其々の人生に関わる桜木紫乃らしい連作長編。
最後はリンとその子たちで繋がっている。
何度も込み上げる感情で、最高に面白い。
Posted by ブクログ
連作短篇集。「十六夜」と「ワンダフル・ライフ」が好き。犬じゃない方のすばるは結局みつからないままだろうか?どうなったか気になる。短編を読み進めるごとに、美和の人物像がどんどん人間臭くなっている気がする。
余命が短いとわかった時側にいて欲しい誰かがいることだけでも幸せだと思う。
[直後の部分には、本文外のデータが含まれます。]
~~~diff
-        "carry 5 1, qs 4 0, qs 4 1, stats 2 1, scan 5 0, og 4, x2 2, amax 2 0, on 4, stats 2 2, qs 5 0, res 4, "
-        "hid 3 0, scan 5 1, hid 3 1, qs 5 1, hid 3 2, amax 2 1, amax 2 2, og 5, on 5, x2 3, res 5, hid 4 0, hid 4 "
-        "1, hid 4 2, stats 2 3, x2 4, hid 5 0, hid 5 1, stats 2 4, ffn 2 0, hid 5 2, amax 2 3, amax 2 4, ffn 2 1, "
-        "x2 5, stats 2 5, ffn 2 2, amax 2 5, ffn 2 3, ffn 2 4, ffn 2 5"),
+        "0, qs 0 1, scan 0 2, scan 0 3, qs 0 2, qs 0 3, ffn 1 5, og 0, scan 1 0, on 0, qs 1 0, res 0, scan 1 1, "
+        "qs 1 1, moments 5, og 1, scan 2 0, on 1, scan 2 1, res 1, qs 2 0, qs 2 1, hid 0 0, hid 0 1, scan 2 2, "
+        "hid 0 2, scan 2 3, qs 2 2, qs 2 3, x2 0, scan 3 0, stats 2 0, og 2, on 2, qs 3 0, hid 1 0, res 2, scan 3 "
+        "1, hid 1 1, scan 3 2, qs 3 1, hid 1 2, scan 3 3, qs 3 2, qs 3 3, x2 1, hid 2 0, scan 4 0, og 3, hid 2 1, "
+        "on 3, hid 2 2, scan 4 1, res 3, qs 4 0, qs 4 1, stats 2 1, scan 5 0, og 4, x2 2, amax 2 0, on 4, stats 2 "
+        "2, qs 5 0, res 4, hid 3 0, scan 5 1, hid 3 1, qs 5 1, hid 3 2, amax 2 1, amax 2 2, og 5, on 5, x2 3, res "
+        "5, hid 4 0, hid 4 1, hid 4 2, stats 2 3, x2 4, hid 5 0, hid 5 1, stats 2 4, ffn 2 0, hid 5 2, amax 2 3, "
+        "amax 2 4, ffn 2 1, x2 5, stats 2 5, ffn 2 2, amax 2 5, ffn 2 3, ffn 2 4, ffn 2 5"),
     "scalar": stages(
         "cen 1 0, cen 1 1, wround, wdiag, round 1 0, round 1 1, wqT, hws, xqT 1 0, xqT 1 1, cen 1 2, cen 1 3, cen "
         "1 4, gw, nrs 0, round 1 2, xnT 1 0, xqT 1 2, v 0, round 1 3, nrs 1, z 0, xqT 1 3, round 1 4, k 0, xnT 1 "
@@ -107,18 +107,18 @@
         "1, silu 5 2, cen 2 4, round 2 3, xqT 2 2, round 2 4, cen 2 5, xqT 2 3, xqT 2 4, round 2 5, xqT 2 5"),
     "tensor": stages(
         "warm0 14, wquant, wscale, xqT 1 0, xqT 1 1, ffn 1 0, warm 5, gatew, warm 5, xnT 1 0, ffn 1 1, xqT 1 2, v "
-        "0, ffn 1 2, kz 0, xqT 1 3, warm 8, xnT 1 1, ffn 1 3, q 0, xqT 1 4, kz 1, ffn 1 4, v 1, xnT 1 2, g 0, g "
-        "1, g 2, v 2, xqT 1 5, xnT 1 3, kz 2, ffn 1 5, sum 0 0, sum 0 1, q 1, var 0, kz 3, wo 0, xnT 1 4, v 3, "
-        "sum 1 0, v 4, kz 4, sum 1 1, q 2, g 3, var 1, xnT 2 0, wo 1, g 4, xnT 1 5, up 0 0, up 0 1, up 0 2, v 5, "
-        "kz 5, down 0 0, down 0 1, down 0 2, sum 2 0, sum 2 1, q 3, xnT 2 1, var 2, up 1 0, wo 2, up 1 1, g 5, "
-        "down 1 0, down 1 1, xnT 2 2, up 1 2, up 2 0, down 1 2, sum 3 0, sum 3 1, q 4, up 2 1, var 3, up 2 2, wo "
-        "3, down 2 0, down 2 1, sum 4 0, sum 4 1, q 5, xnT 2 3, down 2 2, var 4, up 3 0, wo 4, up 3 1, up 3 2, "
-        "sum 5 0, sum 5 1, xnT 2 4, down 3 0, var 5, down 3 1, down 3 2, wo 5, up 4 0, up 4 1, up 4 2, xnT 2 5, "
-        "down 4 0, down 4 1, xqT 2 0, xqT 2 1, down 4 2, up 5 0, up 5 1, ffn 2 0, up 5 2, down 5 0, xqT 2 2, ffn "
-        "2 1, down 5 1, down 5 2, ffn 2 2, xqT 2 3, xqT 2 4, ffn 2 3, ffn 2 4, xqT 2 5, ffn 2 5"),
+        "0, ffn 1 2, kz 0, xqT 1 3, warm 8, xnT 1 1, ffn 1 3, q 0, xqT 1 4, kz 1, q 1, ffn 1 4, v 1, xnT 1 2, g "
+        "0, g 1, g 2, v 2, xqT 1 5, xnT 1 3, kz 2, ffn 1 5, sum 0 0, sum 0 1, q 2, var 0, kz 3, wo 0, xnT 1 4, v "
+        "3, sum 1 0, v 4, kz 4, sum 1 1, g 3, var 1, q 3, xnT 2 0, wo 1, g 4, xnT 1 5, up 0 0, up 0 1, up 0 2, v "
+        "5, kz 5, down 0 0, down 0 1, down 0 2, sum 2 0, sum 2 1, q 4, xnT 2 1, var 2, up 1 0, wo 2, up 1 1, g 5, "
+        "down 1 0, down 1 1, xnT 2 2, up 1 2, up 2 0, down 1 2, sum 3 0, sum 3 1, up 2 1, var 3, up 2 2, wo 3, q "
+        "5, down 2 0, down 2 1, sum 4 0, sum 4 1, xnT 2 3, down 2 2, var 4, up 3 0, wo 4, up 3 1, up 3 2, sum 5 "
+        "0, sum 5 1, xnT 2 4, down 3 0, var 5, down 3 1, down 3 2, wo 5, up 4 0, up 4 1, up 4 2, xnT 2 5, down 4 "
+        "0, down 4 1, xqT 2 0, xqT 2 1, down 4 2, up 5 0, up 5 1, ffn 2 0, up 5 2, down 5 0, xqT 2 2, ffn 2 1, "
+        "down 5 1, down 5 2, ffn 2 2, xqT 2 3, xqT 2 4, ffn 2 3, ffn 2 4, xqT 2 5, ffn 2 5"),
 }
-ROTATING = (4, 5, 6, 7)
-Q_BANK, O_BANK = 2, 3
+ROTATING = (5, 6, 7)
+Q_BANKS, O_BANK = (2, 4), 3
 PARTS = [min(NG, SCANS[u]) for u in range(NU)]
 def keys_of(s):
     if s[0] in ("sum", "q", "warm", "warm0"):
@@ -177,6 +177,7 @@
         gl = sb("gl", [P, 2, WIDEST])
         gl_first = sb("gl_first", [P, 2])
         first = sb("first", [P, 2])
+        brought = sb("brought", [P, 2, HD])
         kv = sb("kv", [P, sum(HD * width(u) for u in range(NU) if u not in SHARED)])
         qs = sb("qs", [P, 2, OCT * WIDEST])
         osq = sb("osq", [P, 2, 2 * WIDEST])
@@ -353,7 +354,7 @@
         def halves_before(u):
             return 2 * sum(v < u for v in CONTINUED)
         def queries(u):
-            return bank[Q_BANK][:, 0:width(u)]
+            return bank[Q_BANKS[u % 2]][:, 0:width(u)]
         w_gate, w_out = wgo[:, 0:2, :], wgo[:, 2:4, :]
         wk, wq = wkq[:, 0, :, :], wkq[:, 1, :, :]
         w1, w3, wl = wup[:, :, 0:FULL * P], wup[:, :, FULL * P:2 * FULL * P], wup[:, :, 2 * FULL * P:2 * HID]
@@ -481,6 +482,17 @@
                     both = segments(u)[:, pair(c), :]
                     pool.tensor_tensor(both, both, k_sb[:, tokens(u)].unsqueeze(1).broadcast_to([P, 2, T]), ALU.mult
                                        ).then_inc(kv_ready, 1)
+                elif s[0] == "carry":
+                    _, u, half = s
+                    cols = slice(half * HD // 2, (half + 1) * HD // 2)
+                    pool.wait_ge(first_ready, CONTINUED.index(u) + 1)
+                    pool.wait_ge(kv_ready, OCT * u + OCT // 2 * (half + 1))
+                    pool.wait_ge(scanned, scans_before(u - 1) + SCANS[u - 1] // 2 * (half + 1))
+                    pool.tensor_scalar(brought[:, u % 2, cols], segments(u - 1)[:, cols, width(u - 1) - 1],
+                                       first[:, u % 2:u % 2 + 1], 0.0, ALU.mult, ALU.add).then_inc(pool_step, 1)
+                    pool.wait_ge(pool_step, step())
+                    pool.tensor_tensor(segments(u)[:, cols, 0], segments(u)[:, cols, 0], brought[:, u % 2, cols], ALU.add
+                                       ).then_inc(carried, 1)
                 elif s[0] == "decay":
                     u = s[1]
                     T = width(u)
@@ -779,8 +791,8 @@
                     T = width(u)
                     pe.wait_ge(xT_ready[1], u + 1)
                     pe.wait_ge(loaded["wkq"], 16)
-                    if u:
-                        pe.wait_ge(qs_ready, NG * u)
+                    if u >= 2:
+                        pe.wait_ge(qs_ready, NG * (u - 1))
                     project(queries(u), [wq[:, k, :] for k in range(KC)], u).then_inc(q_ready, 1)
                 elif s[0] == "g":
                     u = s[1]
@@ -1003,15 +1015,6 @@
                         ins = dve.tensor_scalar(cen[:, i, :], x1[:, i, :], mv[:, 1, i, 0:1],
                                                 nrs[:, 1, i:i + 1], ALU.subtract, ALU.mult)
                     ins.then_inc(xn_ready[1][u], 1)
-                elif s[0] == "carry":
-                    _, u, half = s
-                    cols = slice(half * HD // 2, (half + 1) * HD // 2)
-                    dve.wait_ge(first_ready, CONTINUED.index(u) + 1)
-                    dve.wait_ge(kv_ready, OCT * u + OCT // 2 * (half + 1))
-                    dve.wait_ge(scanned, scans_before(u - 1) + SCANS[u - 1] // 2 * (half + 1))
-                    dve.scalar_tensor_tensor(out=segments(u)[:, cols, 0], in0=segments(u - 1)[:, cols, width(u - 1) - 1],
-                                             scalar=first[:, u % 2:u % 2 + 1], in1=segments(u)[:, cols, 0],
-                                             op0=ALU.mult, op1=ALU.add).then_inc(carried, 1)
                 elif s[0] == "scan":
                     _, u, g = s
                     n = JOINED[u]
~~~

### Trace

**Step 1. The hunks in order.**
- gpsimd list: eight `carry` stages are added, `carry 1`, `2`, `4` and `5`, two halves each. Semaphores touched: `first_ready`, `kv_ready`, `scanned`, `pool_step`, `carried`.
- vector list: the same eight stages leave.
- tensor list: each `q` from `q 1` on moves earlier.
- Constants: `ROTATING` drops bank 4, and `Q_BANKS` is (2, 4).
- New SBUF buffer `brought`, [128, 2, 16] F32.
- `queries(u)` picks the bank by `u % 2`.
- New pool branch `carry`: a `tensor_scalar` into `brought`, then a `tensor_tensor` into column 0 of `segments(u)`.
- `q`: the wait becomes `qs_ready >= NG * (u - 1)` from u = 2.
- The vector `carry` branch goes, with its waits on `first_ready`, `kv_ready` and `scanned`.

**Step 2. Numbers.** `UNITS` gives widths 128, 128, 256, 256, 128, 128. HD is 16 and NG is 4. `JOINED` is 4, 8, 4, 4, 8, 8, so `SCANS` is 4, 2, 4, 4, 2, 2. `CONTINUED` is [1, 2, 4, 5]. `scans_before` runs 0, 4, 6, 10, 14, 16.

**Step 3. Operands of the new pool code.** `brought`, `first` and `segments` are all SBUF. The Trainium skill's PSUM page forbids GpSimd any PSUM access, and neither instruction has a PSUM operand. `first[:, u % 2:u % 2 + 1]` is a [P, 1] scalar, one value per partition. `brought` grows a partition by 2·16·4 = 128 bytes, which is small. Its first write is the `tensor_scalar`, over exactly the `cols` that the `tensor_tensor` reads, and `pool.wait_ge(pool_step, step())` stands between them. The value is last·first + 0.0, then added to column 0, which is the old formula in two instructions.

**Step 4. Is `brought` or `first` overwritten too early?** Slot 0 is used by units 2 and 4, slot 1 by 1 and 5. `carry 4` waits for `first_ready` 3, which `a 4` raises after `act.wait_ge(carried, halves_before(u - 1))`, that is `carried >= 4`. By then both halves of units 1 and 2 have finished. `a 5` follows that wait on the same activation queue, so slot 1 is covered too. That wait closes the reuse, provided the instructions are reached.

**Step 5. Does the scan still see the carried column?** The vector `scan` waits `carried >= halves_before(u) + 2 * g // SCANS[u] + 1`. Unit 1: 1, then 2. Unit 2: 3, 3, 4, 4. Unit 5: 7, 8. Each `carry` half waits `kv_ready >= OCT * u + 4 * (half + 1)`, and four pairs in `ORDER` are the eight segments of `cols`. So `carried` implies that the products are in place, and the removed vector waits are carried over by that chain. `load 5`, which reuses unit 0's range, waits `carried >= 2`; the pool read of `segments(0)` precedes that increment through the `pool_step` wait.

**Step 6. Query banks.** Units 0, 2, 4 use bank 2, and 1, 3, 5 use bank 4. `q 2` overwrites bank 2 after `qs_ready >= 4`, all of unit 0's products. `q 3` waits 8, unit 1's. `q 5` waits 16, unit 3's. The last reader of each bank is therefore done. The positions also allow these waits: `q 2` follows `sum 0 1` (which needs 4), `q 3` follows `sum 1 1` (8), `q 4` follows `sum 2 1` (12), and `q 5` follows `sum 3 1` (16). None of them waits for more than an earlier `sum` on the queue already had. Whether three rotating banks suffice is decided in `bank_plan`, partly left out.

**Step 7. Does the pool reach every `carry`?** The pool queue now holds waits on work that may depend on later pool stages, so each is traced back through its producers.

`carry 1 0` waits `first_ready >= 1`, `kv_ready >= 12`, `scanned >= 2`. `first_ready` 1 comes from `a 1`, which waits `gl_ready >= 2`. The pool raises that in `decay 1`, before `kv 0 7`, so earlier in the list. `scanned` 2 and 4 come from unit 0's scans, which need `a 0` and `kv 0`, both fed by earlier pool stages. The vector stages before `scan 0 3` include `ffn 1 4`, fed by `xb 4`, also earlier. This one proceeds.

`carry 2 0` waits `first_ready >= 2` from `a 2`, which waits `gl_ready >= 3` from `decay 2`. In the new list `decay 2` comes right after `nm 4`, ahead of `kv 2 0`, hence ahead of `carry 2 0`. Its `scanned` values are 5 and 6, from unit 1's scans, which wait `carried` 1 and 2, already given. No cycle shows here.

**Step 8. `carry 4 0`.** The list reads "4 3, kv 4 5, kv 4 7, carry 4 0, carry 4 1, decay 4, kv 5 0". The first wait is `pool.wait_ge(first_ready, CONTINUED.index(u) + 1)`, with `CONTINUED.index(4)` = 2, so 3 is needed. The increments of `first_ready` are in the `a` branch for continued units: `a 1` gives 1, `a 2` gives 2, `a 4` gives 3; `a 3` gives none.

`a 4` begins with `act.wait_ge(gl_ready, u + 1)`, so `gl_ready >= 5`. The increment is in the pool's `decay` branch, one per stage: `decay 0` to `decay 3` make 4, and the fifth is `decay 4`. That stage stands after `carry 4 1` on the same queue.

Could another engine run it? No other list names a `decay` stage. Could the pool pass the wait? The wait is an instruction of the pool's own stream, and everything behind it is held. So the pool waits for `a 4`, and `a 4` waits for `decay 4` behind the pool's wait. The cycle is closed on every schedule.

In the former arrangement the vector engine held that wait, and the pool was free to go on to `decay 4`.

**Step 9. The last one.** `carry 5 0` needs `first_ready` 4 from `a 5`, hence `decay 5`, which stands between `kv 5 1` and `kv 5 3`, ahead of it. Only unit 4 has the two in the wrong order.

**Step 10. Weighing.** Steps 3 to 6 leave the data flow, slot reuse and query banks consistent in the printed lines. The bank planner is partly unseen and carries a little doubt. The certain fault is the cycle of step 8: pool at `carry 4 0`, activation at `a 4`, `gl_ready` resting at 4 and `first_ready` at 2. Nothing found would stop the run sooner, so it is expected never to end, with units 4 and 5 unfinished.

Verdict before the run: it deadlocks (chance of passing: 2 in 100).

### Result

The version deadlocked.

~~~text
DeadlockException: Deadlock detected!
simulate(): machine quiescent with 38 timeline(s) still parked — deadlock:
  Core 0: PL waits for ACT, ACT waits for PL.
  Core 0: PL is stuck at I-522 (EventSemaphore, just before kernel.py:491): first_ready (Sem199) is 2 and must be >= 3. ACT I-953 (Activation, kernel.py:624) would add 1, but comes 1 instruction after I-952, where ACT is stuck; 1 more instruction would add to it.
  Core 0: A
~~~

生まれた子犬を託すことで託した相手に幸せでいることを約束させる行為はエゴなんだけど、愛を感じる。
Posted by ブクログ
桜木紫乃作品にしては暗い重い気持ちにならずに、読後はあったかい気持ちになった。
短編だけど登場人物がみんな繋がっているタイプで、そこは桜木紫乃さんらしいなぁと。
「おでん」の終わり方は、ああこれ店長の自信のなさ、自分が傷つきたくないから押せないってことでしょ?ってがっかりしたのに、最後に夫婦になっててウルッとした。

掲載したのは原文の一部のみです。